本项目是代数表示论和代数几何的交叉课题。我们拟刻画丛倾斜代数（特别是 gentle 丛倾斜代数）的 Cohen-Macaulay Auslander 代数的结构和表示论基本性质，特别是刻画 rigid 模的性质。在此基础上，我们将利用丛倾斜代数的 Cohen-Macaulay Auslander 代数的 quiver Grassmannian 实现丛倾斜代数的 quiver Grassmannian 的奇点消解。

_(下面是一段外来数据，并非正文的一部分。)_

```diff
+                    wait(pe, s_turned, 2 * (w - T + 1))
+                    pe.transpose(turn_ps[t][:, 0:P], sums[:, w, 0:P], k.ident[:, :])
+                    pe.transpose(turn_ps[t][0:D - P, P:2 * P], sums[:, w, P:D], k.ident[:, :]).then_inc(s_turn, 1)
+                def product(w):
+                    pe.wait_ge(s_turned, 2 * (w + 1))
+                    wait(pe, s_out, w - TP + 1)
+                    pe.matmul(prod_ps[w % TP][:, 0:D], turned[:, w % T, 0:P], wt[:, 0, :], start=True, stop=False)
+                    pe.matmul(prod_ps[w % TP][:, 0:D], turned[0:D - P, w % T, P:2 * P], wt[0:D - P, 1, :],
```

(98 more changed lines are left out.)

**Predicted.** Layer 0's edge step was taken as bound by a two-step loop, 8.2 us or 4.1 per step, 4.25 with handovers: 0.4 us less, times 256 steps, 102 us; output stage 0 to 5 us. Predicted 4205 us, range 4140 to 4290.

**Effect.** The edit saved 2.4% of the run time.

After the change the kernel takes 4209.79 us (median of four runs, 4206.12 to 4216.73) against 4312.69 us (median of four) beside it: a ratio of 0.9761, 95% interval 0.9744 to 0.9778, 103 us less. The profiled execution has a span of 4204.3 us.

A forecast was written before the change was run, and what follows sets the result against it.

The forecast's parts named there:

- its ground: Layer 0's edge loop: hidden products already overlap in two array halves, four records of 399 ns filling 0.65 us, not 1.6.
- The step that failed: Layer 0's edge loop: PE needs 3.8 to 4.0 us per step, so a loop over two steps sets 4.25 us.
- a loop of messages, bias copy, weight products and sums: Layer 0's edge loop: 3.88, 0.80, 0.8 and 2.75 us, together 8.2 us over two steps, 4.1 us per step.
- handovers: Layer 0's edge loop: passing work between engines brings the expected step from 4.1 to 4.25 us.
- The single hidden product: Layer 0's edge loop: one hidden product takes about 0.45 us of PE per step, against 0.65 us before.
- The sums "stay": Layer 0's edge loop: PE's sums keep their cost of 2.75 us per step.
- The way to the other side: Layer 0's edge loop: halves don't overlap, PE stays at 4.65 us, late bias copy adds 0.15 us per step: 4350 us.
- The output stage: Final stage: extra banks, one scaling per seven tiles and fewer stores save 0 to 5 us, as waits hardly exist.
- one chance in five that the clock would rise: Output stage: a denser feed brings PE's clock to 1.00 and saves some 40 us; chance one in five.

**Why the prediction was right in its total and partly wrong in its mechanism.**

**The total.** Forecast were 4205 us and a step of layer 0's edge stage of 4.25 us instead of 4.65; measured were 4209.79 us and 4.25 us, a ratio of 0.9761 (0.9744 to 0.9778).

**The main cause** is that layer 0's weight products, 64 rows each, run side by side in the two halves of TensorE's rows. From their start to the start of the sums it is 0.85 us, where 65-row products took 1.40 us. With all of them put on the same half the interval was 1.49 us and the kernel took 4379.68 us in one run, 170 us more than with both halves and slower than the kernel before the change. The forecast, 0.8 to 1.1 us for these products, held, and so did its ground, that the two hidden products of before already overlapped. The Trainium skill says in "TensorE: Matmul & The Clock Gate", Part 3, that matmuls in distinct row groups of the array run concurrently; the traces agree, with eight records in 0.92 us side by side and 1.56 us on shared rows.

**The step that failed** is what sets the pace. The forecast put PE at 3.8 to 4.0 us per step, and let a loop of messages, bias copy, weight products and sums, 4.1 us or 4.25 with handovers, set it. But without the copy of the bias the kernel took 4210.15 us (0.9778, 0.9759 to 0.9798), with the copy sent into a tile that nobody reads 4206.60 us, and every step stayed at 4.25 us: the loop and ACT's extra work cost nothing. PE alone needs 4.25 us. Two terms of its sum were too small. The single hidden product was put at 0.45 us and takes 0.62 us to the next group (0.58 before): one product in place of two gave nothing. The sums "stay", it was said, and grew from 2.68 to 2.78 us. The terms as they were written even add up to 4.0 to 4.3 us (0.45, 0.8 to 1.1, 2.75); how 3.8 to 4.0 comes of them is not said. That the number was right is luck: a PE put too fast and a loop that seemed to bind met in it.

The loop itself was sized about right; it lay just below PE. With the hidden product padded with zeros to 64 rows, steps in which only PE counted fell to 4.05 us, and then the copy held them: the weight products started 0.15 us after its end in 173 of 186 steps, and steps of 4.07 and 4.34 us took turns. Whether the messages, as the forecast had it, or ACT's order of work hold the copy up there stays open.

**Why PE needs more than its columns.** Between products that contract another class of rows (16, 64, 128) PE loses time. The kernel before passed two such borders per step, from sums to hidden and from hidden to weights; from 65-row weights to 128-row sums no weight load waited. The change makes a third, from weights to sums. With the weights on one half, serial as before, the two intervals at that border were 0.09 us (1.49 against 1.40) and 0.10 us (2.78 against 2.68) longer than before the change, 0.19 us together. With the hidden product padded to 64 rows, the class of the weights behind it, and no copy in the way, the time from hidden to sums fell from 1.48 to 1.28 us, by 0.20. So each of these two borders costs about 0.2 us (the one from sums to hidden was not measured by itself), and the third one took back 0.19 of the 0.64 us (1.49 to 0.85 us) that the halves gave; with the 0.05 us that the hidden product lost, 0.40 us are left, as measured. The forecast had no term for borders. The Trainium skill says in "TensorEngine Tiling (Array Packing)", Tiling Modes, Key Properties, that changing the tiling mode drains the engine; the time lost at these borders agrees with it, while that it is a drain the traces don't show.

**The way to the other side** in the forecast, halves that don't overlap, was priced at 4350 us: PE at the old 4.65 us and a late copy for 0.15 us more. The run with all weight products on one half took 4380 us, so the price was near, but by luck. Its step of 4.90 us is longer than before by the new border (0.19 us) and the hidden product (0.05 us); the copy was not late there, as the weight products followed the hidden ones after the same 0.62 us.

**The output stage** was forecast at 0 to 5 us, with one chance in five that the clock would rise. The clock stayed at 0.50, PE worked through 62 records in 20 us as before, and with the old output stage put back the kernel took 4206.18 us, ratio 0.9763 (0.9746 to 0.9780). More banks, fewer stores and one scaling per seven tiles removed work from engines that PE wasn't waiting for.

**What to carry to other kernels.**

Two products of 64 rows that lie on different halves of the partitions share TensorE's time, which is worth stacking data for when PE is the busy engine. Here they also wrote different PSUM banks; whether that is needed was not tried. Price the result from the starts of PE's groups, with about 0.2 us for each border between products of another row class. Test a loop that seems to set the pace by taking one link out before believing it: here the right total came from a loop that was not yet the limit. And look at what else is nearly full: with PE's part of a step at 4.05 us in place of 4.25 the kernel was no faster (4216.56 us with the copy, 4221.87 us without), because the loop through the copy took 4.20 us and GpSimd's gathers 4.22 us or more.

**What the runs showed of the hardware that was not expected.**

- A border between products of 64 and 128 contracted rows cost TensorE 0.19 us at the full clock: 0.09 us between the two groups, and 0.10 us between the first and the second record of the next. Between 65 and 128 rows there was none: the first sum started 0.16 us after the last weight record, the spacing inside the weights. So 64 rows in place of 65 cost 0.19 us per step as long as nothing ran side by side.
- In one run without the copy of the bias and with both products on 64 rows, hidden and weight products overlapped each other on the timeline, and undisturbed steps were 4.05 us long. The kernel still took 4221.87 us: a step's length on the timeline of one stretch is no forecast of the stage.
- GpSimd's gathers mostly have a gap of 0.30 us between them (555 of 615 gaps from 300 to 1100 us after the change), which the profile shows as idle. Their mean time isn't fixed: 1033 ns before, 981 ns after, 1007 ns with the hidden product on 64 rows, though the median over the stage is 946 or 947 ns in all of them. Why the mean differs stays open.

本项目是代数表示论和代数几何的交叉课题。我们主要刻画了gentle代数，skewed-gentle代数的Cohen-Macaulay Auslander代数，证明了gentle代数的Cohen-Macaulay Auslander代数是gentle代数，gentle代数是表示有限的当且仅当它的Cohen-Macaulay Auslander代数是表示有限型的，gentle代数的不可分解模由维数向量唯一决定，则它的Cohen-Macaulay Auslander代数上的不可分解模也由维数向量唯一决定，skewed-gentle代数的Cohen-Macaulay Auslander代数是对应gentle代数的Cohen-Macaulay Auslander代数的skewed-gentle代数。在奇点消解方面，对1-Gorenstein gentle代数（包括gentle丛倾斜代数），我们利用它的Cohen-Macaulay Auslander代数quiver Grassmannians实现了gentle代数上quiver Grassmannians的奇点消解。